“Murky Terms of Purchase and Ownership”: Nike Sues StockX Over Virtual Sneaker NFTs

Photo by Hermes Rivera (Unsplash)

Shawn Dhue is an IPilogue Writer and a 2L JD Candidate at Osgoode Hall Law School.

For those of you like me who have survived this long asking the question “what is an NFT?” and requiring someone to repeat their answer after you zoned out, here is the definition:

Non-fungible token (“NFT”): a digital asset that represents real-world objects like art, music, in-game items, and videos. They are bought and sold online, frequently with cryptocurrency, and are generally encoded with the same underlying software as many cryptos.

Usually brought up with an example of a monkey picture, this phenomenon is making a pretty big debut at the beginning of this decade. Like with many new technologies these days, the laws around NFTs are constantly updating to accommodate this new concept of digital assets. This is all to say that this recent lawsuit filed will once again change NFT’s meaning.

On February 3, 2022, Nike filed a trademark lawsuit in New York’s federal trial court claiming the online sneaker reseller, StockX, sells unauthorized pictures of Nike’s shoes through NFTs. The mega shoe brand alleges that these sales will confuse customers.

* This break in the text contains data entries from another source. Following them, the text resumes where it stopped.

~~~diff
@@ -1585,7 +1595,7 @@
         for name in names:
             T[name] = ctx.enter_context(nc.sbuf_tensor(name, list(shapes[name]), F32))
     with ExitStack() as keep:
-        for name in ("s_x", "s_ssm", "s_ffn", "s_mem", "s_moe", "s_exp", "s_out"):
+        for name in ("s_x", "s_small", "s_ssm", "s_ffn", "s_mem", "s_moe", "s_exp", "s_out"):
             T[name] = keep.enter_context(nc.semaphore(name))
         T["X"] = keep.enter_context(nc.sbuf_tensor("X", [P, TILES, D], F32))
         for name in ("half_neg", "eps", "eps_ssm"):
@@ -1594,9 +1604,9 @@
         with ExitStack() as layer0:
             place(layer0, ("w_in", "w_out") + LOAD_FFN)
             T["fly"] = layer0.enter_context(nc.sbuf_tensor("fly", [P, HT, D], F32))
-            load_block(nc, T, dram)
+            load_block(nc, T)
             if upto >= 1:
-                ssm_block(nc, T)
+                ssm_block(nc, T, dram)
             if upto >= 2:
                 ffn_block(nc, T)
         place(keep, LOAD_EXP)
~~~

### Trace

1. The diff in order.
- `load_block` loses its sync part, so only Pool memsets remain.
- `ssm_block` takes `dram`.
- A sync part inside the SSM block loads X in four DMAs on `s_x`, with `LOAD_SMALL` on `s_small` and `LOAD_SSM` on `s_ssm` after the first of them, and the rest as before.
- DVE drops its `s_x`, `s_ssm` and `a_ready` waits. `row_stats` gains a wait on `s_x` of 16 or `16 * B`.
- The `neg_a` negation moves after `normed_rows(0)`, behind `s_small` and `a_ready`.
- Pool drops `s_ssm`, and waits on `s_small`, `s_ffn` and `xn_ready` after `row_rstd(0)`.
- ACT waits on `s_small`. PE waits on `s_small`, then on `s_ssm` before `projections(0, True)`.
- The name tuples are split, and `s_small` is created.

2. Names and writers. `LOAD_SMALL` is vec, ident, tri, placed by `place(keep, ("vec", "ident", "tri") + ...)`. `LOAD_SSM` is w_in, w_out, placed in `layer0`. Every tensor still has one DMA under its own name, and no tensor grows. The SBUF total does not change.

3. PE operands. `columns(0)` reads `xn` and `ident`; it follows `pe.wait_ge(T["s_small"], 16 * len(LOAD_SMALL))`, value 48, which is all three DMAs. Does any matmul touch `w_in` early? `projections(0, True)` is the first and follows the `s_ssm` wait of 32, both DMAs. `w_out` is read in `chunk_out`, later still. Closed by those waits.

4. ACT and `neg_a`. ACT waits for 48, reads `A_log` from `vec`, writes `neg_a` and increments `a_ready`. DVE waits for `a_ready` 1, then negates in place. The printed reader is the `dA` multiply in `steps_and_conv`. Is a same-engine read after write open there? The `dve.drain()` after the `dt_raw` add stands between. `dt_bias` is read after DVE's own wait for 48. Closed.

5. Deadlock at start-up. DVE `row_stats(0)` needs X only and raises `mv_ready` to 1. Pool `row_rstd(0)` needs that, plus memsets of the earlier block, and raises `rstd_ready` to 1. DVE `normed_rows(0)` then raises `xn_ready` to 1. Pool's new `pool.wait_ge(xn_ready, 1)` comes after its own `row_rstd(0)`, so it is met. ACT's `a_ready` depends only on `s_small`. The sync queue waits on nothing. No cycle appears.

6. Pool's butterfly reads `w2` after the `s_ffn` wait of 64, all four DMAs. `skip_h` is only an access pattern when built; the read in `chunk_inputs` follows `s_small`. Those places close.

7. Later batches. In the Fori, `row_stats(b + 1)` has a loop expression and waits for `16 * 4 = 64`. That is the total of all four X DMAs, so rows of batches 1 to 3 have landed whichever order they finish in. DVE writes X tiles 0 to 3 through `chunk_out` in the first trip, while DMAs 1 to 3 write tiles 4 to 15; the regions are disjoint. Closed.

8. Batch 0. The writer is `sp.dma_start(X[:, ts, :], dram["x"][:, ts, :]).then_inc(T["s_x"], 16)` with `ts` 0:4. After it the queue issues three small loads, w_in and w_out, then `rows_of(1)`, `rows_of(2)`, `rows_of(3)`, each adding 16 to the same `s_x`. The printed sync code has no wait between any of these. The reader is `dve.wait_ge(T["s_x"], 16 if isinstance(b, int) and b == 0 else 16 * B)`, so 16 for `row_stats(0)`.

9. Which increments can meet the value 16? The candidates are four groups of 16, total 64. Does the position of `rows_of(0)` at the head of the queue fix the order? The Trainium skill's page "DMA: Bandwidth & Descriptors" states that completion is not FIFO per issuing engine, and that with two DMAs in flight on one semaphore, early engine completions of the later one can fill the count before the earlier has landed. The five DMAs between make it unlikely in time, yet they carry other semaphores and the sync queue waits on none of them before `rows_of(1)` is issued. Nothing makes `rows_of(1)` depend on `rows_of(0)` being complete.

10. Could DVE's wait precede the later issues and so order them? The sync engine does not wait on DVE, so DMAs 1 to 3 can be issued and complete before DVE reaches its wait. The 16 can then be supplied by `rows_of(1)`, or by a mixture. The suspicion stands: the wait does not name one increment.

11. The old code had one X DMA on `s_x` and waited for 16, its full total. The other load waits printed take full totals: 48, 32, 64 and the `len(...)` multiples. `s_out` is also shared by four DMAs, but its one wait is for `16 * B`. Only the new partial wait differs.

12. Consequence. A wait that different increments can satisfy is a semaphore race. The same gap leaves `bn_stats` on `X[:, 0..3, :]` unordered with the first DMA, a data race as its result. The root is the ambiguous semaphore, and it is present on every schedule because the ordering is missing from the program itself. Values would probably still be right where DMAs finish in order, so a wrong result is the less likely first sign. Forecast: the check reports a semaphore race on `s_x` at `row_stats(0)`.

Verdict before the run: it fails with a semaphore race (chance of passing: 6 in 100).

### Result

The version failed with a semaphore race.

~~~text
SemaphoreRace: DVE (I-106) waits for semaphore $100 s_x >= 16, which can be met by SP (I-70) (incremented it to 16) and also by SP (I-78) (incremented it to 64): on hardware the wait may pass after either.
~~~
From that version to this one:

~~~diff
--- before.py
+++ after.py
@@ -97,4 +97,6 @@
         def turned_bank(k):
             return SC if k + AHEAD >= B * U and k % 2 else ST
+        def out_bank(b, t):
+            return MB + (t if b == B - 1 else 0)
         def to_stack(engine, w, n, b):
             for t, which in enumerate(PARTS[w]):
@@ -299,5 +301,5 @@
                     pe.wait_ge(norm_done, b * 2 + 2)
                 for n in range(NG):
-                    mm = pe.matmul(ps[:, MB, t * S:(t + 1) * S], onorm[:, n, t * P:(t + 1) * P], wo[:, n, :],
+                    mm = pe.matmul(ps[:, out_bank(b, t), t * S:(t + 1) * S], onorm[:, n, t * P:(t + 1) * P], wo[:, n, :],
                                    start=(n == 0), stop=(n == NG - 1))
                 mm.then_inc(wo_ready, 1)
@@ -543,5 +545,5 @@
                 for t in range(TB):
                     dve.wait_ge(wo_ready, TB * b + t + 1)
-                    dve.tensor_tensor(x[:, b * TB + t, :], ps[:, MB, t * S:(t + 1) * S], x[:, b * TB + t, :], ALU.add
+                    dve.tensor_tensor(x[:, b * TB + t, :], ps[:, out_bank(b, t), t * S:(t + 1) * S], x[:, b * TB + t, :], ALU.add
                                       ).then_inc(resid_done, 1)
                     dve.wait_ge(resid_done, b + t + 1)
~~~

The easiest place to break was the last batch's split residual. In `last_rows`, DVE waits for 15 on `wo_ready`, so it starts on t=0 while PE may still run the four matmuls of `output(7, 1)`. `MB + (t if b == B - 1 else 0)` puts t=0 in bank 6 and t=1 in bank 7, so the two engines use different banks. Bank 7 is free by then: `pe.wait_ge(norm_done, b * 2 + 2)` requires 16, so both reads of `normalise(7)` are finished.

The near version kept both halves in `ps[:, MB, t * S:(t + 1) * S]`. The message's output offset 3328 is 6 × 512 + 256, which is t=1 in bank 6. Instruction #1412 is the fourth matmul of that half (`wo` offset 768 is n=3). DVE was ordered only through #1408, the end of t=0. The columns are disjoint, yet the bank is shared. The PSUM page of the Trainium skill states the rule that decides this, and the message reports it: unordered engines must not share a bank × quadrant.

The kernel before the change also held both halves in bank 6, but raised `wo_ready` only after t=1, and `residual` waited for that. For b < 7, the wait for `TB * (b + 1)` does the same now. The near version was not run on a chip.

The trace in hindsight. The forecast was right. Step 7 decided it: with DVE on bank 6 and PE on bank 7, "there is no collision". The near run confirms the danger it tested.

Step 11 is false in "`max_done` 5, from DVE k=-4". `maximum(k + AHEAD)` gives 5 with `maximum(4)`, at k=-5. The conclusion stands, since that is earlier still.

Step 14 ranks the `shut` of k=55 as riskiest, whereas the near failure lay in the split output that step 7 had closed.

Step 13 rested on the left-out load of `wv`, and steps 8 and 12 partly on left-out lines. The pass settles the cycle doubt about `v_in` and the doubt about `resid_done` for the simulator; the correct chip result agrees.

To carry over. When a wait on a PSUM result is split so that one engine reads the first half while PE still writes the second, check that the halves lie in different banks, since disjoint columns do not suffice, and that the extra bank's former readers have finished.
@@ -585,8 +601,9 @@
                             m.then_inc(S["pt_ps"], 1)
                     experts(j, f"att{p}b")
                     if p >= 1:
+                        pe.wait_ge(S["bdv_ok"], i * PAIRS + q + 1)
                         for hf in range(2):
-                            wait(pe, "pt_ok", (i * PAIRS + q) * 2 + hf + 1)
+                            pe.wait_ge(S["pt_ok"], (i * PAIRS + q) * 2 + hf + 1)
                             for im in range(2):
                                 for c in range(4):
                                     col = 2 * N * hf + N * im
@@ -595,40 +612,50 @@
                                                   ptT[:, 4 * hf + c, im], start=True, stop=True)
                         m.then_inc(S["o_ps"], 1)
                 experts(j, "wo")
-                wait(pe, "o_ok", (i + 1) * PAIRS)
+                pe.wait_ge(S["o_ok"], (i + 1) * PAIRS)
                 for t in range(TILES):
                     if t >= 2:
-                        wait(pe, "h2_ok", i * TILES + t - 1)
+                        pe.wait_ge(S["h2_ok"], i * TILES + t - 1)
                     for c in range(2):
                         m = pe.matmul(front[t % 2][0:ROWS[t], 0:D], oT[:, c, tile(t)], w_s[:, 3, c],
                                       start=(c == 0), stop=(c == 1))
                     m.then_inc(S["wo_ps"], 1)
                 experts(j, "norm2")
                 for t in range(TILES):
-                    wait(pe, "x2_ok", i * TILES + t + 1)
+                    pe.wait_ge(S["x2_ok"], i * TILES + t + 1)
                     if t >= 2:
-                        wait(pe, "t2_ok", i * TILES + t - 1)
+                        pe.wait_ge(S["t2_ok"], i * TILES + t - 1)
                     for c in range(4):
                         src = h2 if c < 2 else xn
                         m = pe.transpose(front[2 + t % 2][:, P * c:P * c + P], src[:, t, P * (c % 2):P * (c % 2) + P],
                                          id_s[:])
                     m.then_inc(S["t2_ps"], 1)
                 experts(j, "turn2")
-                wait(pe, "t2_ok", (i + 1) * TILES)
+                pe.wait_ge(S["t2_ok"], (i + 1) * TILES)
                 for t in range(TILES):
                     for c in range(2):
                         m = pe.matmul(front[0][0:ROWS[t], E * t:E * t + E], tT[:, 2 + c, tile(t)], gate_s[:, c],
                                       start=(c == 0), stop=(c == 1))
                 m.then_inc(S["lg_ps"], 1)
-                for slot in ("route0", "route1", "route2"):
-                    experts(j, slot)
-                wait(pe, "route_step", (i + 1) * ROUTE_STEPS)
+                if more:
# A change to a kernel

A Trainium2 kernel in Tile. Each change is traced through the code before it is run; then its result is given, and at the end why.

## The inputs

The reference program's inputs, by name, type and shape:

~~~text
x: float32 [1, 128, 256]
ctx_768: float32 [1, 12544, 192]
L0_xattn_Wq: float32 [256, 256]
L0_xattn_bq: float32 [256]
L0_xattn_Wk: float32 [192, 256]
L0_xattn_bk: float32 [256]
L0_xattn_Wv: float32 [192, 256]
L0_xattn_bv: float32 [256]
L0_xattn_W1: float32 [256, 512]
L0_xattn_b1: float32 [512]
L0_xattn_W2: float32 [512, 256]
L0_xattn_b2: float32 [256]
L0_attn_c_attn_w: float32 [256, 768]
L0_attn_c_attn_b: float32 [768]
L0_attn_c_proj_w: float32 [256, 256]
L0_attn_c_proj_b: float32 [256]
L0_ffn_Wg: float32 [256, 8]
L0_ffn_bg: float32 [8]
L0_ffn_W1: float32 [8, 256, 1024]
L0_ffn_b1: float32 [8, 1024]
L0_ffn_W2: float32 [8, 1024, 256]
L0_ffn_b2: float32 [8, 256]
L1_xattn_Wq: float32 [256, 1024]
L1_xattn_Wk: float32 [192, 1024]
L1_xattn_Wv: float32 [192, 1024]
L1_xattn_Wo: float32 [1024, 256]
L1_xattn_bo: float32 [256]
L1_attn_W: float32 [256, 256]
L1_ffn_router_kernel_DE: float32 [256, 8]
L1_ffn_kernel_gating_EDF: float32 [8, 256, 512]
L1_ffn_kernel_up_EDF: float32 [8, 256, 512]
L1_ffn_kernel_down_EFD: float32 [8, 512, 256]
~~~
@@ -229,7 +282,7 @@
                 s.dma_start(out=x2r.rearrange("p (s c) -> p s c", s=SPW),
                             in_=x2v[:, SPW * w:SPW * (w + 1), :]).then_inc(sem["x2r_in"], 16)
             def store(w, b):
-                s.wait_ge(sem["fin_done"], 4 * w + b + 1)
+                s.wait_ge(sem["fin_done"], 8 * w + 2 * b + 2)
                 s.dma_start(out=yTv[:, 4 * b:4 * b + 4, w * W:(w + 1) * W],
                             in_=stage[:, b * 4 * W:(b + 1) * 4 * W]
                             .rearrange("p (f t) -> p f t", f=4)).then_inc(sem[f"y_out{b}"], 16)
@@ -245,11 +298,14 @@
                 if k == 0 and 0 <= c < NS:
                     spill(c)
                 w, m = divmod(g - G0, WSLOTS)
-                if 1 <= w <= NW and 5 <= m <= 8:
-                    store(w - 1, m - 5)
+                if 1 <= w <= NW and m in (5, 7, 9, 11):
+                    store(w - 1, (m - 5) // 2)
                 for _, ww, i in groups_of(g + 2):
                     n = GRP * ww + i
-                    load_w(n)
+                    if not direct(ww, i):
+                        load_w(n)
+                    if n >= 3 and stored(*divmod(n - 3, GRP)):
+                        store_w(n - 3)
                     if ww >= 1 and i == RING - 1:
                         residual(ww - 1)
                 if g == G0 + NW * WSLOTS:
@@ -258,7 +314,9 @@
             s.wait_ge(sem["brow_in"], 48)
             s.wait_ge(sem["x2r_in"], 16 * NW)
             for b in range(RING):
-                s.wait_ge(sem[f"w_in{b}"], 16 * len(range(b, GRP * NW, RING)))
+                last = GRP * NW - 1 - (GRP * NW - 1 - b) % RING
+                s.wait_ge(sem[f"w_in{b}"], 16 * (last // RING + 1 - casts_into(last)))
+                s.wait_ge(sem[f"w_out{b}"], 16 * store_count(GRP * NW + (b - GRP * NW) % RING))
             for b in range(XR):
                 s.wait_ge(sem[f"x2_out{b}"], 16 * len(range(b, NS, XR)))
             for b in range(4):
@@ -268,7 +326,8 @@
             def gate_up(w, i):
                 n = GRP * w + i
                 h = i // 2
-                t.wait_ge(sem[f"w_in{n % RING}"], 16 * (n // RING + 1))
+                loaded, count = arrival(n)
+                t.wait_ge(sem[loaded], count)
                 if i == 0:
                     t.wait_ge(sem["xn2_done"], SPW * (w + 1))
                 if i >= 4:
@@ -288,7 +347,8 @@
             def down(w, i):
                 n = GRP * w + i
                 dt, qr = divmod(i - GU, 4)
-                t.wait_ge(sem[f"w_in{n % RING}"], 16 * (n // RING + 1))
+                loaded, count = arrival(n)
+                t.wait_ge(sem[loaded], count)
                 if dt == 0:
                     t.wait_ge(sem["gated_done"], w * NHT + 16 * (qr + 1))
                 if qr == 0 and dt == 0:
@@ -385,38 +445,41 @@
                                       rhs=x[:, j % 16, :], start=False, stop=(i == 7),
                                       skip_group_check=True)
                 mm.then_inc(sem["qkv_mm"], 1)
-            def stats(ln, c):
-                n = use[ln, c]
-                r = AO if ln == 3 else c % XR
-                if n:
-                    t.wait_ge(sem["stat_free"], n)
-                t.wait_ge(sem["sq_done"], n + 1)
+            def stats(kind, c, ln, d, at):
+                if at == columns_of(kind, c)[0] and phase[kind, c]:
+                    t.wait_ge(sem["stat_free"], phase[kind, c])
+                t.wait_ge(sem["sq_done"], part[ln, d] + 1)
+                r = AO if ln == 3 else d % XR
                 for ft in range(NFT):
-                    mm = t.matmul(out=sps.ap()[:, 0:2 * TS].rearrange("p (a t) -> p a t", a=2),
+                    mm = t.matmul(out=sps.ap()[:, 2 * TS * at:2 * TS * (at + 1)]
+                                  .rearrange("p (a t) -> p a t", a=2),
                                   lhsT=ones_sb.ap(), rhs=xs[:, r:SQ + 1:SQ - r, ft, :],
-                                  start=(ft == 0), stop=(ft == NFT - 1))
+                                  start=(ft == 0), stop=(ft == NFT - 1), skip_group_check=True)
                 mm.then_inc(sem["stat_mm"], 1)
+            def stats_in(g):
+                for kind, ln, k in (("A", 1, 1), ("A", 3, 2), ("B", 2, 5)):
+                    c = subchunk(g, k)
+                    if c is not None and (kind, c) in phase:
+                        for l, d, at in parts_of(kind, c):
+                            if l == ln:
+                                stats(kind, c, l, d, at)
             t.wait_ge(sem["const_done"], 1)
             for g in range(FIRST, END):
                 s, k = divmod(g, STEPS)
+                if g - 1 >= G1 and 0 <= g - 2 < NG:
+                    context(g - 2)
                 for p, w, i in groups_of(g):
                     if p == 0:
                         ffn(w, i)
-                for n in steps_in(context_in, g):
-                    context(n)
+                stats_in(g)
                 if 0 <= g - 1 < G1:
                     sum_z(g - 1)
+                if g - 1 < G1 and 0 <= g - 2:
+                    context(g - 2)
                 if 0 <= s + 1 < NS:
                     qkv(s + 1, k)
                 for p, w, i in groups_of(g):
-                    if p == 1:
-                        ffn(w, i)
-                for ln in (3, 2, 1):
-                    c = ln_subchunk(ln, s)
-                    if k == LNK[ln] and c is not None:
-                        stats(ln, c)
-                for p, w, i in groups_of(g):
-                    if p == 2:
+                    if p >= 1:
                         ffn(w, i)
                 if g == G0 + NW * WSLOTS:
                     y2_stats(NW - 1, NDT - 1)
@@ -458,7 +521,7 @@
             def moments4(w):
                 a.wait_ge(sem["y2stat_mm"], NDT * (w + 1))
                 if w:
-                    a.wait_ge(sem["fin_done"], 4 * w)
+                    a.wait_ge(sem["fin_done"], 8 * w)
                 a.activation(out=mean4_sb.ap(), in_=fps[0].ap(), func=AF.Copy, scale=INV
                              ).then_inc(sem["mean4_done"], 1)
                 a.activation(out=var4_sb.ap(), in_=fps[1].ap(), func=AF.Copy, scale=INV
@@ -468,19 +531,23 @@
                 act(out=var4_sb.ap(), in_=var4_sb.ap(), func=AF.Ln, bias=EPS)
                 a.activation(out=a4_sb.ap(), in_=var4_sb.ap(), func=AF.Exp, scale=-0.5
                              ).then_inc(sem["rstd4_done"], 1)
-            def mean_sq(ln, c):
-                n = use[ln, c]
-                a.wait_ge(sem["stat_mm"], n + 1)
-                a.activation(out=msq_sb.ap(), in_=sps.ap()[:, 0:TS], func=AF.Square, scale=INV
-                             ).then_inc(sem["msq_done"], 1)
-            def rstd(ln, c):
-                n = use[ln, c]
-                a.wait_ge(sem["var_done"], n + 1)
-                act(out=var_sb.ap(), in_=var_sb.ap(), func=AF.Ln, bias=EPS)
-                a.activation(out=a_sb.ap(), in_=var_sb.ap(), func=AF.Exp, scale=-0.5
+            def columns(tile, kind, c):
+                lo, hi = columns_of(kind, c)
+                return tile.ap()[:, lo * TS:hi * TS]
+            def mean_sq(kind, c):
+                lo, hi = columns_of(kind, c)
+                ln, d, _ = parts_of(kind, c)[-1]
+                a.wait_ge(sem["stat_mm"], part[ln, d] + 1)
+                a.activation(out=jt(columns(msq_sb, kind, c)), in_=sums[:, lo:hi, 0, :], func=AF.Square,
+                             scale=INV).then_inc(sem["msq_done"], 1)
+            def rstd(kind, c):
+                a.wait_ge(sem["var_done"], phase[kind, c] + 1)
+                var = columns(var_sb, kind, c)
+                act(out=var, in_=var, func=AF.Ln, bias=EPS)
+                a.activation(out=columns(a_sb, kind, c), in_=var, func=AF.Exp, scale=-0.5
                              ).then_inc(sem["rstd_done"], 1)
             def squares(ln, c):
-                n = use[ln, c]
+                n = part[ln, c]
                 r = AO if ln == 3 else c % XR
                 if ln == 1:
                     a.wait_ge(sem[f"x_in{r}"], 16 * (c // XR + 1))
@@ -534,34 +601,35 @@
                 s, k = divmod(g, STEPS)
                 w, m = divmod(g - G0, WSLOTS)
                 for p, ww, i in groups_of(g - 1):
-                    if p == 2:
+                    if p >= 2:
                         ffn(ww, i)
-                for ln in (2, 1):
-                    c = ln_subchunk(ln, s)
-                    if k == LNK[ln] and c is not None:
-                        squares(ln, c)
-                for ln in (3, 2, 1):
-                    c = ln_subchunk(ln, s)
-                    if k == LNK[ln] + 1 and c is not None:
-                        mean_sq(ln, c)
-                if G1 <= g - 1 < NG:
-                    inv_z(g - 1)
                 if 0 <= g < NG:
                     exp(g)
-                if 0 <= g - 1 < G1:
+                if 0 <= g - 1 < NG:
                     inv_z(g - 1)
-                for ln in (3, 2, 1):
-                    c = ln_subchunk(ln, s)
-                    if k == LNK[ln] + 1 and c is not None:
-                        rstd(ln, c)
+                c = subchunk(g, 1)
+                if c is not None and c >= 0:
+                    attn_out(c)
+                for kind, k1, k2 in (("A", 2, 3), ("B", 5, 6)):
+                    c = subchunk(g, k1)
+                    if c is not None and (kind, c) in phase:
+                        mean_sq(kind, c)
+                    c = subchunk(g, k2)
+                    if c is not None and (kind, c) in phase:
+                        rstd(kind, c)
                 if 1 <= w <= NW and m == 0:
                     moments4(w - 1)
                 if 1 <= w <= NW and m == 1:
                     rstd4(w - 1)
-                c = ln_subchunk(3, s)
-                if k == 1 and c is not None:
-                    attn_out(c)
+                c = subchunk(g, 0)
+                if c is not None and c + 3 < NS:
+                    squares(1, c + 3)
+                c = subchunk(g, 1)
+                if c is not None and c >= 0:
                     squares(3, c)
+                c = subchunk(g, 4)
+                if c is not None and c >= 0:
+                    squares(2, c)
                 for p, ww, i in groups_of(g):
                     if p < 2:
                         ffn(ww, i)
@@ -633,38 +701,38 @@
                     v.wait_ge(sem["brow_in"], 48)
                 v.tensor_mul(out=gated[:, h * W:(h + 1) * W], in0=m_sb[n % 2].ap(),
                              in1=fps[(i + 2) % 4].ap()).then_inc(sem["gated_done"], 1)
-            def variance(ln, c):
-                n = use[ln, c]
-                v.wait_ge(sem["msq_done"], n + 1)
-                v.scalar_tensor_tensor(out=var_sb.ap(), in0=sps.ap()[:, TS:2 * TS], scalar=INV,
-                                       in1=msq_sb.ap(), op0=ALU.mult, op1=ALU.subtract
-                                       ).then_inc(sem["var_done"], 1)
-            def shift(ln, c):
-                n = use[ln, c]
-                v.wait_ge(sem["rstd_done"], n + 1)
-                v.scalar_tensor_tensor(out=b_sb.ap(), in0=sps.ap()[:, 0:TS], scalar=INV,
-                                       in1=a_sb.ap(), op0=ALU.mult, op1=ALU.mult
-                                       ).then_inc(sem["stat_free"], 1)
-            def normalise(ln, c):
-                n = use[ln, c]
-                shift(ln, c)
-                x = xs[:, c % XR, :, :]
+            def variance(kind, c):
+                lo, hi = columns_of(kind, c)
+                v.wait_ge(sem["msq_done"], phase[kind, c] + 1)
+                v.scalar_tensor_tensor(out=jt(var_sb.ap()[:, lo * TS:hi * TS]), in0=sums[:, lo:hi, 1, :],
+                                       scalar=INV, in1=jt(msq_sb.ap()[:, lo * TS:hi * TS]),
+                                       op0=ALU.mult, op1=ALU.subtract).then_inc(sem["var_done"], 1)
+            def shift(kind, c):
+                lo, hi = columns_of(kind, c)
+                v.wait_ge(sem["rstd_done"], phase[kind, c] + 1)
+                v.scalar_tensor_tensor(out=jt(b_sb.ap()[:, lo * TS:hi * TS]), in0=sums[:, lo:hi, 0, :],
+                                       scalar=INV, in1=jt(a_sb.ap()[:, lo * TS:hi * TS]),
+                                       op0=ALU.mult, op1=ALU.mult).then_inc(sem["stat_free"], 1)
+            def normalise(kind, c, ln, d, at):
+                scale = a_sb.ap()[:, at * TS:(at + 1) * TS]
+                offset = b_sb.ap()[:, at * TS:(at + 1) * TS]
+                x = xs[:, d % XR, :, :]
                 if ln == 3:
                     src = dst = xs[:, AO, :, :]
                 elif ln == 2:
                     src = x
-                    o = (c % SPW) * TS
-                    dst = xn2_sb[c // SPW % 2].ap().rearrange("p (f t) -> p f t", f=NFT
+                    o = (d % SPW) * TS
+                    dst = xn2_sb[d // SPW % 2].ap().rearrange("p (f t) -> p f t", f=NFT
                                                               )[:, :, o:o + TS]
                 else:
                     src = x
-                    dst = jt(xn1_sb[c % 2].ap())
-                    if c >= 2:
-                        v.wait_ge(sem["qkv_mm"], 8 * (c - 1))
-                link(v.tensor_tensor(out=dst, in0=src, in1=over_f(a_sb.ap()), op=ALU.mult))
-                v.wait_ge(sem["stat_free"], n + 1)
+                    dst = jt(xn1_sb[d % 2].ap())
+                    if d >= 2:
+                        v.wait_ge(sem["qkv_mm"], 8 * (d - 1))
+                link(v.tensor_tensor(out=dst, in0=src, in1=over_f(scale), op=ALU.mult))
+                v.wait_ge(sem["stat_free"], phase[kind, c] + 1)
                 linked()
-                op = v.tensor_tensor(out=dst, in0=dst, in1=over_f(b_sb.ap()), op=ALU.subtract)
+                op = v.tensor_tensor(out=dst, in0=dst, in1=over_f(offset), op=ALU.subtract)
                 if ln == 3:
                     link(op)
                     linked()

StockX is a relatively new online marketplace that sells sneakers, streetwear, electronics, and other daily accessories. What makes this marketplace different from the others is its business of selling NFTs linked to physical goods. Buyers purchase the NFT, which can be sold for the physical item in the image or traded as a digital good.

Here is the confusing part. When StockX sells these NFTs, the NFT is often a picture of the item made by another company—in Nike’s case, eight out of nine times. Therefore, Nike claims that the sale of the NFT of a Nike product constitutes a trademark infringement, trademark dilution, false designation of origin, and many other unauthorized use violations.

Nike is asking for the destruction of all NFTs showing a Nike product and their well-known swoosh logo. In addition to destroying these NFTs, Nike is asking for damages for all related sales and for StockX to stop selling any NFTs related to the Nike brand.

The lawsuit so far contains many harsh comments about StockX, including that it “has chosen to compete in the NFT market not by taking the time to develop its own intellectual property rights, but rather by blatantly freeriding, almost exclusively, on the back of Nike’s famous trademarks and associated goodwill.”

StockX responded to the lawsuit by saying that NFTs are a “growing part of today’s global landscape” and that they will be fighting the claim in court.

Regarding StockX’s comment, I believe it is true that NFTs, a new concept that has taken society by storm in the last two years, continue to grow. This type of lawsuit was bound to happen, and the intellectual property law sector needs answers. Unfortunately, Nike and StockX happen to be the parties which must go through the legal process to benefit others. It will be interesting to see the outcome as the decision will likely set a precedent and change how many global companies conduct business.